O totalitarismo está de volta. Na Espanha não há mais dois partidos políticos majoritários, mas, sim  – e de acordo com a óbvia dedução de cidadãos que se manifestam pela internet – a fusão da direita e da esquerda em um PPSOE, junção do PP, resíduo do franquismo, ao derrotado PSOE, que desonra seus grandes fundadores, entre eles o lendário Pablo Iglésias.
        A reação à sentença, tanto da intelligentsia espanhola, como nas manifestações populares, são de perplexidade e espanto. Garzón repeliu a sentença e anunciou seu propósito de continuar lutando pelo reconhecimento de sua dignidade de juiz, ao recorrer ao Tribunal Constitucional. É a  instância que o pode socorrer.
         Escreve Garzón:
         “Esta sentença, sem razão jurídica, nem provas que a sustentem, elimina toda a possibilidade de que se investiguem a corrupção e seus delitos associados, abrindo espaços de impunidade, e contribui gravemente - no afã de acabar com um juiz em concreto - para ferir a independência dos juizes na Espanha”.  
             Mas, entre todas as opiniões, a mais sensata foi a da  senhora Mercedes Gallizo Llamas,  que foi  secretária geral e diretora das Instituições Penitenciárias da Espanha, quando ocorreram as escutas.
       Em artigo ontem publicado em EL Pais, ela faz uma análise da justiça espanhola que serve ao mundo inteiro, mas especialmente aos países herdeiros da tradição ibérica de injustiça:
             “Os cárceres estão habitados, em sua maioria,  pelas pessoas pobres”.  Como explica a autora do artigo, a maldade humana que existe em nossas sociedades não é punida proporcionalmente à gravidade dos delitos. Em suma: os pobres pagam, e os   ricos, não.
E continua:  
          “Faz muito tempo que todos os agentes policiais e jurídicos sabem que seria impossível a maior parte das operações de saqueio do dinheiro público, de fraudes contra a fazenda pública, de fuga de capitais a paraísos fiscais, de ocultação de bens, mediante testas-de-ferro, da lavagem de capitais, de corrupção dos responsáveis públicos, se não formasse parte dessas redes um entremeado técnico-legal que lhes dá cobertura, que obtém suculento benefício dessas operações, e que, em certos casos, acaba se situando na cúpula dessas atividades criminosas -  e que se jacta de sua influência em todos os níveis da justiça”.

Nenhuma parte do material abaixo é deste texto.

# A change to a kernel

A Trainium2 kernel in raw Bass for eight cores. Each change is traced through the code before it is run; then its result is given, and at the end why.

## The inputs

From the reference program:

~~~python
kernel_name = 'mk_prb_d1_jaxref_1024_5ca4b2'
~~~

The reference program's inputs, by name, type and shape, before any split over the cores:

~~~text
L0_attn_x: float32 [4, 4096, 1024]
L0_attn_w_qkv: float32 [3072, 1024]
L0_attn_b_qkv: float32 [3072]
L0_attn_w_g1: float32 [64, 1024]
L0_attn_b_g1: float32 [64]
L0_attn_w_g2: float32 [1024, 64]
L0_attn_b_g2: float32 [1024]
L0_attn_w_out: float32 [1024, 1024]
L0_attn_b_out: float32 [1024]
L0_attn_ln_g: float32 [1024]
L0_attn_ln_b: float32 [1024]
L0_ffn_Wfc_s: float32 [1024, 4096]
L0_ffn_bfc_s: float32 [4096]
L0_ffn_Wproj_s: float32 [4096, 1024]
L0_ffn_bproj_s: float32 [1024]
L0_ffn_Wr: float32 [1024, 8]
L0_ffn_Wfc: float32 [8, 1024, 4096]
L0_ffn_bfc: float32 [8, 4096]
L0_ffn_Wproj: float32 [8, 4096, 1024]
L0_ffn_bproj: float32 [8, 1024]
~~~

         Afirma, em seguida, que a condenação de Garzón santifica as regras de um jogo repugnante, o da utilização dos princípios do Estado de Direito, para blindar, até o infinito, a cobertura legal da delinqüência organizada em alto vôo.
         “Quando um imputado recebe, na prisão, a visita diária de uma corte de advogados de honorários milionários, a maior parte dos quais não se relaciona formalmente com sua causa, sem limite de tempo, sem controle de suas atividades reais, há quem queira pensar que se assessoram para sua melhor defesa. Alguns não acreditam nisso e resolvem investigar. Não há muitos que se atrevam a fazê-lo. Quase ninguém. A partir de hoje, menos ainda.
        E conclui:
         “Um estado implacável com os débeis,  e débil com os poderosos, perverte o sentido da justiça, do direito e das leis. Alguém devia pensar sobre isso”.
         
Alguém deve pensar sobre isso, e não só em Madri que, ontem, para lembrar o belo conto de Hemingway, foi a capital do mundo. No mundo em que as comunicações derrubam as fronteiras, para o mal e para o bem, a sentença que condenou o juiz Garzón – e que equivale, em seus efeitos civis, a uma simbólica execução por meio de garrote vil – é  assustador sinal de alarme.
A Justiça perde os seus últimos e frágeis liames com o sentimento ético do homem e o sistema democrático. Se não há  ética na justiça, todos os crimes são consentidos, toda a opressão é permitida, todos os absurdos passam a ser naturais e subvertem a  lógica da vida em comum. Enfim, a farsa substitui a lei e a idéia de justiça – e Themis se vende no mercado.